У Сен-Мартена она остановила фиакр и сказала кучеру:
— На улицу Пигаль.
— Какой номер? — уточнил кучер.
— Поезжайте, я вас остановлю!
На улице Пигаль жил принц Жорж де Сузей.
К кому же торопилась Клотильда — к нему или к его матери?
Но нет, фиакр проехал мимо особняка де Сузеев. Значит, девушка направлялась не сюда? Но куда же?
Было очевидно, что решение принято ею давно — еще в церкви Сен-Поль. Клотильда отлично знала цель своей поездки, но если бы кто-нибудь попросил ее обозначить эту цель словами, она скорее всего ответила бы: «Не знаю!» — и была бы при этом совершенно искренна.
В самом начале улицы Пигаль она остановила фиакр и расплатилась с кучером, а потом пешком спустилась по бульвару к площади Клиши. Завернув за угол, она заметила напротив кладбища ярмарочные балаганы и замерла на месте, изумленно шепча:
— Возможно ли? Неужели я в самом деле спешила сюда?
XIX
СЮДА
Сюда — это значит в фургон бедолаги Эшалота, с которым мы расстались в тот миг, когда Пистолет, сильно опоздав, все-таки пришел на назначенную встречу. Итак, мадемуазель Клотильда сначала спрашивала себя, не зайти ли ей к начальнику тюрьмы. Затем она было собралась к доктору Абелю. И наконец, ей захотелось взяться за дверной молоток у особняка де Сузеев. Но кто из нас не обманывает себя в часы больших потрясений?
Выйдя из церкви Сен-Поль, девушка немедленно пустилась в путь, желая отыскать Лиретту.
Мысли о ней тяжким грузом лежали у Клотильды на сердце.
Вздрогнув, она огляделась по сторонам. Ни души.
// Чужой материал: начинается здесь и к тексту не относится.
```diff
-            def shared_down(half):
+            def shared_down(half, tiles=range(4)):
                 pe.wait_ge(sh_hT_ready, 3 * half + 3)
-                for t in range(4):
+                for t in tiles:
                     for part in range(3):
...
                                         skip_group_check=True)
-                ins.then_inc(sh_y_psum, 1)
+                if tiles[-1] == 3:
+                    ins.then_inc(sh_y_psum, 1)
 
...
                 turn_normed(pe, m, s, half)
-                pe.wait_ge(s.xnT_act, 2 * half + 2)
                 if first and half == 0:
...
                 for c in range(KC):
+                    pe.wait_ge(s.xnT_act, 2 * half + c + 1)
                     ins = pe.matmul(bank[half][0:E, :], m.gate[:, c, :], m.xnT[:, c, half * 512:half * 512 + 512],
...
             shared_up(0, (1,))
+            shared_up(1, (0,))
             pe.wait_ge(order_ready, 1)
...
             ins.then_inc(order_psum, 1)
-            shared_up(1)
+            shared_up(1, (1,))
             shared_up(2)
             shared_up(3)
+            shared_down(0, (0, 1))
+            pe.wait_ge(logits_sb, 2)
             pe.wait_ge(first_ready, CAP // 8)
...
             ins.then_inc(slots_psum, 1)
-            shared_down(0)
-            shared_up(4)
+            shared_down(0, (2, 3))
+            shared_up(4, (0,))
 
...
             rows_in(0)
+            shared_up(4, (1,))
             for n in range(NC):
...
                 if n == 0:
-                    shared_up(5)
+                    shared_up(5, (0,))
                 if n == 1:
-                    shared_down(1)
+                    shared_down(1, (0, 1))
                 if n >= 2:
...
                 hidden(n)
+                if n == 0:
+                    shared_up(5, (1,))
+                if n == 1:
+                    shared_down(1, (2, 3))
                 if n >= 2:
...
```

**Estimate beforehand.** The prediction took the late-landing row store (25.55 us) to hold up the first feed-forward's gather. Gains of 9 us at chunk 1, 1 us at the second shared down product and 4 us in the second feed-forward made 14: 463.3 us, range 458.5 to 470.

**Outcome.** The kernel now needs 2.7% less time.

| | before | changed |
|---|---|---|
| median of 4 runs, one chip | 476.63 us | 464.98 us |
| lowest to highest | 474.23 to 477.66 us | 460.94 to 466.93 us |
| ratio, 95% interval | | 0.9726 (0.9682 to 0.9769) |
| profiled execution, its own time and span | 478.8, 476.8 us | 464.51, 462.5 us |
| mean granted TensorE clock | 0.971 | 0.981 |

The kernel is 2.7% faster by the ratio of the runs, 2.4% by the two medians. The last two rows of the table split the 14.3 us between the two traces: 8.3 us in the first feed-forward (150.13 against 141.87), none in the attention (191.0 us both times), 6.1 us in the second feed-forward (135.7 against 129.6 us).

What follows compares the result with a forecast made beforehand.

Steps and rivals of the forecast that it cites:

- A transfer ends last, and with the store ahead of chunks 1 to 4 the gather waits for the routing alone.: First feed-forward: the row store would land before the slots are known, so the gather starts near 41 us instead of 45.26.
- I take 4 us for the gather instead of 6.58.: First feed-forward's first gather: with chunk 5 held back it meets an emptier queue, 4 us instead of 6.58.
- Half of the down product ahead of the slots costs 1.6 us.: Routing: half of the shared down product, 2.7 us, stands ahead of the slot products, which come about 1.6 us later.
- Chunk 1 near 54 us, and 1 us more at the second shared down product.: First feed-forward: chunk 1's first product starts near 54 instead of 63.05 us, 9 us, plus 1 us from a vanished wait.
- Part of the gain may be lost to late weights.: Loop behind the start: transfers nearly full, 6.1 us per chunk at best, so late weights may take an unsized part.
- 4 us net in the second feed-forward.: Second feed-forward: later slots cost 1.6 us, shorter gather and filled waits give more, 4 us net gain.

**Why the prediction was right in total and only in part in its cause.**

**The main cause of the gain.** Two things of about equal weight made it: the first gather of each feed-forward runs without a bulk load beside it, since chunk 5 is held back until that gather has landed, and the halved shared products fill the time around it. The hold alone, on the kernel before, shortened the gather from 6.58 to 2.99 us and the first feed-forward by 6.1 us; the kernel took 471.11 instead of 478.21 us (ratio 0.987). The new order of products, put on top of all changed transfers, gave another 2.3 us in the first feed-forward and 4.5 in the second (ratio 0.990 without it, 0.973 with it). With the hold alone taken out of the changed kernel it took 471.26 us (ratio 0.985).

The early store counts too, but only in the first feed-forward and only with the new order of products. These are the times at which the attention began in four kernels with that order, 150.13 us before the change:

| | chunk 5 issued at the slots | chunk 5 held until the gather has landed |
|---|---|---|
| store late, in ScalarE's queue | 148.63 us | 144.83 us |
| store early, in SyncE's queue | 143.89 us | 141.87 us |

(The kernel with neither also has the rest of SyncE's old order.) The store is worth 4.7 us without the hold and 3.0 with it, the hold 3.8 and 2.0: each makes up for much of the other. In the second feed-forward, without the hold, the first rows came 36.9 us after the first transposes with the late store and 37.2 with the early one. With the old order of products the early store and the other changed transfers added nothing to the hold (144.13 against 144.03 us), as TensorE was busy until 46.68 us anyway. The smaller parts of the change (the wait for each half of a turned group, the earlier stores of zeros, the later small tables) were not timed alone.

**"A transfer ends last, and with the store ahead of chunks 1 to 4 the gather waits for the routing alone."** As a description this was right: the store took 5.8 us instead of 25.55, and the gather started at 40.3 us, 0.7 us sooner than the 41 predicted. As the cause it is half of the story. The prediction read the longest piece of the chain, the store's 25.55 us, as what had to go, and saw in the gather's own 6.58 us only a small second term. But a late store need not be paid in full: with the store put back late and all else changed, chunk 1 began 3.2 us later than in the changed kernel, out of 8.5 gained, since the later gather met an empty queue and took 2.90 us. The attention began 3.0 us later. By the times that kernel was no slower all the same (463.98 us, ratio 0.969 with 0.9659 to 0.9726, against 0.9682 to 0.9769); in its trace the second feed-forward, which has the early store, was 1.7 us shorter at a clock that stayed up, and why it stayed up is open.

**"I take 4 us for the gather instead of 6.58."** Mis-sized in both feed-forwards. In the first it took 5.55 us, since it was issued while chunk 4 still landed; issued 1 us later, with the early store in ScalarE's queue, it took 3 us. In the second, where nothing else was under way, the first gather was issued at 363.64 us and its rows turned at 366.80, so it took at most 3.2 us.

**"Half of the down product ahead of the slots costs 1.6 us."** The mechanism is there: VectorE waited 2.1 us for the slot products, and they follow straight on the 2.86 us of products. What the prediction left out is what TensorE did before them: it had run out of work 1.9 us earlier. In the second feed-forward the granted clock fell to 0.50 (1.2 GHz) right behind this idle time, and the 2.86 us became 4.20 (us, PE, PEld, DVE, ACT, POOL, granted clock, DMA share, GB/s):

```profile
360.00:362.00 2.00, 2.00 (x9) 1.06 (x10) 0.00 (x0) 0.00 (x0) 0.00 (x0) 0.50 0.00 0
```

Первые лучи бледного зимнего солнца освещали спящую ярмарку.
Позади балаганов она заметила свалку, что неизбежно сопровождает любое ярмарочное кочевье: неопрятная мешанина самых невероятных предметов.
— На артистов надо смотреть со зрительских скамеек, — скажет вам старушка-великанша или же Геракл преклонных лет, черпая из треснувшей миски похлебку.
Эти Авгиевы конюшни являются кулисами того самого театра, партер которого, если верить афишам, бывает ежедневно забит иностранцами — русскими князьями и индийскими набобами.
Среди всех этих дощатых дворцов с лепниной, держащейся на столярном клею, без сомнения, самым жалким было «заведение» Эшалота.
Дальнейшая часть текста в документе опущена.